Banalité d’usage : écrire c’est se plonger dans un territoire de solitude. S’affronter des jours et des jours avec bonheur ou bien douleur avant de donner à lire ou à voir selon que ce soit roman ou théâtre. Pas grande différence. Tout de même pour cette confrontation-là qu’on écrit. Pas forcément qu’on vous dise qu’on vous aime, encore que, sans doute ça le but inavoué, mais que quelque chose, à partir du texte enfanté, s’échange. Qu’il y ait relation entre le lecteur, le spectateur et vous. Drôle de relation. Appréciation simplement formulée, et soi-même on n’est bien incapable en pareille circonstance de dépasser le célèbre J’aime beaucoup ce que vous faites ; véritable commentaire, explication de texte, comparaisons et références multiples à l’appui et là, que dire, que répondre, acquiescer ? abonder dans le même sens ? et surtout, ensuite, comment mettre fin à cette démonstration savante ? ; témoignage timide et confus d’une lecture ou de la vision d’un spectacle où l’histoire personnelle de votre interlocuteur semble douloureusement mêlée. Drôle de chose, oui, de se confronter à ça. A ça et aux questions, elles aussi souvent délicates à contenter : entre les comment faites-vous ? , est-ce que c’est difficile ? ou une des plus jolies que j’ai entendu, à propos du roman Un Gâchis, je ne sais si la question appelait une réponse et en tout cas, j’ai oublié ce que j’ai pu répondre, Comment un aussi charmant garçon peut-il écrire des horreurs pareilles ? …

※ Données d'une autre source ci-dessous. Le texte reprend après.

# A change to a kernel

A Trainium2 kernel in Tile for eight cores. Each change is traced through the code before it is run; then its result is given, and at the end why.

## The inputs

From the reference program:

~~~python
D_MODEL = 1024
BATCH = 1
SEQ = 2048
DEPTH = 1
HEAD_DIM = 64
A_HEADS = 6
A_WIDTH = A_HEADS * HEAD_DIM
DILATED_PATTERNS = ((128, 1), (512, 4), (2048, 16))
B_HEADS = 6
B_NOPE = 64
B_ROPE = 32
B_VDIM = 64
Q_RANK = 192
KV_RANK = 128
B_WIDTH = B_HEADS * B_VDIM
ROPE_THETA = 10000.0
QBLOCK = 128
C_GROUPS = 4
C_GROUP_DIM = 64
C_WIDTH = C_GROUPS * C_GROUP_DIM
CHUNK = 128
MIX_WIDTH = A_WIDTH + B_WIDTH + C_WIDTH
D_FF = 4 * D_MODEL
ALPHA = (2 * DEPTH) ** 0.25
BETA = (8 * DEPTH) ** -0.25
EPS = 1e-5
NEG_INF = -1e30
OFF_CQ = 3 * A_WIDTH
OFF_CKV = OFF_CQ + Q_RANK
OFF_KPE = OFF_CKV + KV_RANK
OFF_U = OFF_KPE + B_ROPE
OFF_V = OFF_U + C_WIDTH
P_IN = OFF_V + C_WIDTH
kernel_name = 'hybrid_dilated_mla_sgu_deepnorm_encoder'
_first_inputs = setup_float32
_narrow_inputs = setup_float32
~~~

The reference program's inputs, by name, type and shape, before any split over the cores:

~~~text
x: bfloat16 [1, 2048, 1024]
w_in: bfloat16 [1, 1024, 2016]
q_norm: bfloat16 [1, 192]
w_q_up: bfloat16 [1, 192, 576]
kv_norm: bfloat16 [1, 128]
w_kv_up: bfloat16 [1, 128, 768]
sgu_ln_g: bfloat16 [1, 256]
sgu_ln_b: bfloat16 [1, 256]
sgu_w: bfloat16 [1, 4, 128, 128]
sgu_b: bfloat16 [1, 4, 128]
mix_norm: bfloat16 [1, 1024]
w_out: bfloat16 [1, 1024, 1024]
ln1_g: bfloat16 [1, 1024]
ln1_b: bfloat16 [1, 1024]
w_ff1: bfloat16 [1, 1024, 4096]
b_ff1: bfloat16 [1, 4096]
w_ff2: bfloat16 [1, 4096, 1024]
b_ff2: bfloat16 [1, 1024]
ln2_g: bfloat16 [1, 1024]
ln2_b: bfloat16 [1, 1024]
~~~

Drôle de chose, oui, et pourtant si agréable et nécessaire, afin de sentir le pourquoi de ce que l’on a fait, d’avoir l’impression, même vague, d’avoir, à un moment, touché au cœur quelqu’un.
Des souvenirs restent : les quelques mots, les mots rares ce sont ceux-là les plus beaux, de détenus, perpétuités, après leur lecture du roman déjà cité Un Gâchis, le silence, longtemps, à la fin d’une lecture publique.
Quelques mots, des silences, une communion autour d’un texte, à ce moment-là presque étranger à soi, et puis ensuite, la suite, la circulation souterraine des textes, c’est là qui suffit à donner à nouveau envie d’affronter avec bonheur ou bien douleur, la solitude de l’écriture.